■ EXERCISE INSTRUCTIONS
Reproduce the opening lines of the records exactly, please, stopping after the line that contains "T.matmul(ps_v[:, P:P +".

┌──

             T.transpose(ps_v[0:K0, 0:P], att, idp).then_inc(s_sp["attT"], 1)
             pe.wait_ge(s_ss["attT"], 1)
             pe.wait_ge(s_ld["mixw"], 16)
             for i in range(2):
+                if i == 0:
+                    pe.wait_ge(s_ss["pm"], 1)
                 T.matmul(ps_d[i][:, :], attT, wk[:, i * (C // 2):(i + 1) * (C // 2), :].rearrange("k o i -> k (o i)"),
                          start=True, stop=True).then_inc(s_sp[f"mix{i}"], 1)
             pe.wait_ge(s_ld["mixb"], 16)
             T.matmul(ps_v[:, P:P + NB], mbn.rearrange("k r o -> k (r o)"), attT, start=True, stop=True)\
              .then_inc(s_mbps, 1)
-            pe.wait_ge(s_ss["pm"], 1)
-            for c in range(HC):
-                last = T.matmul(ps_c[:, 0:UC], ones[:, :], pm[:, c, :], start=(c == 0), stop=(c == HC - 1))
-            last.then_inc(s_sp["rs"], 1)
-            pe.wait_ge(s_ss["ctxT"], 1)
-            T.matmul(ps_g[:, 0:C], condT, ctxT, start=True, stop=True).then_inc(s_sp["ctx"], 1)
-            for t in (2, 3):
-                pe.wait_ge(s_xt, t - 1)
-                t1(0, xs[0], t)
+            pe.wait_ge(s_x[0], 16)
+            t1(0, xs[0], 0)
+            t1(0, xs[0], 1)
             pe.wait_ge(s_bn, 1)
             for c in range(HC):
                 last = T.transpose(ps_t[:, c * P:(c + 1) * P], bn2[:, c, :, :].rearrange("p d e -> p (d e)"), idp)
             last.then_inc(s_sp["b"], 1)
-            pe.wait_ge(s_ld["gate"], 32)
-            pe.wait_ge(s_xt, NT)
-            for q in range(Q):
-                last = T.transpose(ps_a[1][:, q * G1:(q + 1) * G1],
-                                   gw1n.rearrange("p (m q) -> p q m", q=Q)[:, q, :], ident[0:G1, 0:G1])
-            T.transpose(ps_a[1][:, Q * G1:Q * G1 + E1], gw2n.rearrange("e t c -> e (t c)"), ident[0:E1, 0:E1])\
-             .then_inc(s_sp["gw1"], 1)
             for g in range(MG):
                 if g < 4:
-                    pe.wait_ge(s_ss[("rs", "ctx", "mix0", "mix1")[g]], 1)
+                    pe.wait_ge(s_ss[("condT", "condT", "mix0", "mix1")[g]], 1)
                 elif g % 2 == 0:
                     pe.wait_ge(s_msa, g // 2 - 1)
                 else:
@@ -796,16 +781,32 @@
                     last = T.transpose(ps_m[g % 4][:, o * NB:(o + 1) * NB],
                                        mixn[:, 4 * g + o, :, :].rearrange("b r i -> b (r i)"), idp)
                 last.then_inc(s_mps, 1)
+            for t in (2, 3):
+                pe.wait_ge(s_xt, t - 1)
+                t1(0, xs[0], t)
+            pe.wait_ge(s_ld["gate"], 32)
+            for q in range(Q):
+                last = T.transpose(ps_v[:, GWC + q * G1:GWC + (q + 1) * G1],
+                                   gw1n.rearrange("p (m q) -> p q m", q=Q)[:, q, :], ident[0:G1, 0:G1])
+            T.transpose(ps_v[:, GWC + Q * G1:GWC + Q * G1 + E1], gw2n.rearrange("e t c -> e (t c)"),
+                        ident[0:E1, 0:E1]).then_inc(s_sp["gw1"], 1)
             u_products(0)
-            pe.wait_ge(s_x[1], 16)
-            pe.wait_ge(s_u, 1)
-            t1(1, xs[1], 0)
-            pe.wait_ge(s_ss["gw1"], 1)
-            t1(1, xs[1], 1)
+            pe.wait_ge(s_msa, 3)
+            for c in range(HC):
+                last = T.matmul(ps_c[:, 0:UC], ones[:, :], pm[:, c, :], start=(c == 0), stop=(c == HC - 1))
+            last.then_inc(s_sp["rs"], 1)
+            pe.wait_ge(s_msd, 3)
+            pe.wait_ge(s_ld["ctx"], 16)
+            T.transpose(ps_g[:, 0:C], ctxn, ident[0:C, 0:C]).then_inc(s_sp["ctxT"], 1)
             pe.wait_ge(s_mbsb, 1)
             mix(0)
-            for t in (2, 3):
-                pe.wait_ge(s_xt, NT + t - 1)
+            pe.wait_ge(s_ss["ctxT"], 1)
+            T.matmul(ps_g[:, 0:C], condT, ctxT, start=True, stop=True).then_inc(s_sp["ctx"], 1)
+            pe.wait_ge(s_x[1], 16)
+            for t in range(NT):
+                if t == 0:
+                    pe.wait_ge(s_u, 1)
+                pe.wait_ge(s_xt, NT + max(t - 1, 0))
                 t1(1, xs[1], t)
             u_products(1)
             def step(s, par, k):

└──

■ RESULT OF THIS EXERCISE
             T.transpose(ps_v[0:K0, 0:P], att, idp).then_inc(s_sp["attT"], 1)
             pe.wait_ge(s_ss["attT"], 1)
             pe.wait_ge(s_ld["mixw"], 16)
             for i in range(2):
+                if i == 0:
+                    pe.wait_ge(s_ss["pm"], 1)
                 T.matmul(ps_d[i][:, :], attT, wk[:, i * (C // 2):(i + 1) * (C // 2), :].rearrange("k o i -> k (o i)"),
                          start=True, stop=True).then_inc(s_sp[f"mix{i}"], 1)
             pe.wait_ge(s_ld["mixb"], 16)
             T.matmul(ps_v[:, P:P + NB], mbn.rearrange("k r o -> k (r o)"), attT, start=True, stop=True)\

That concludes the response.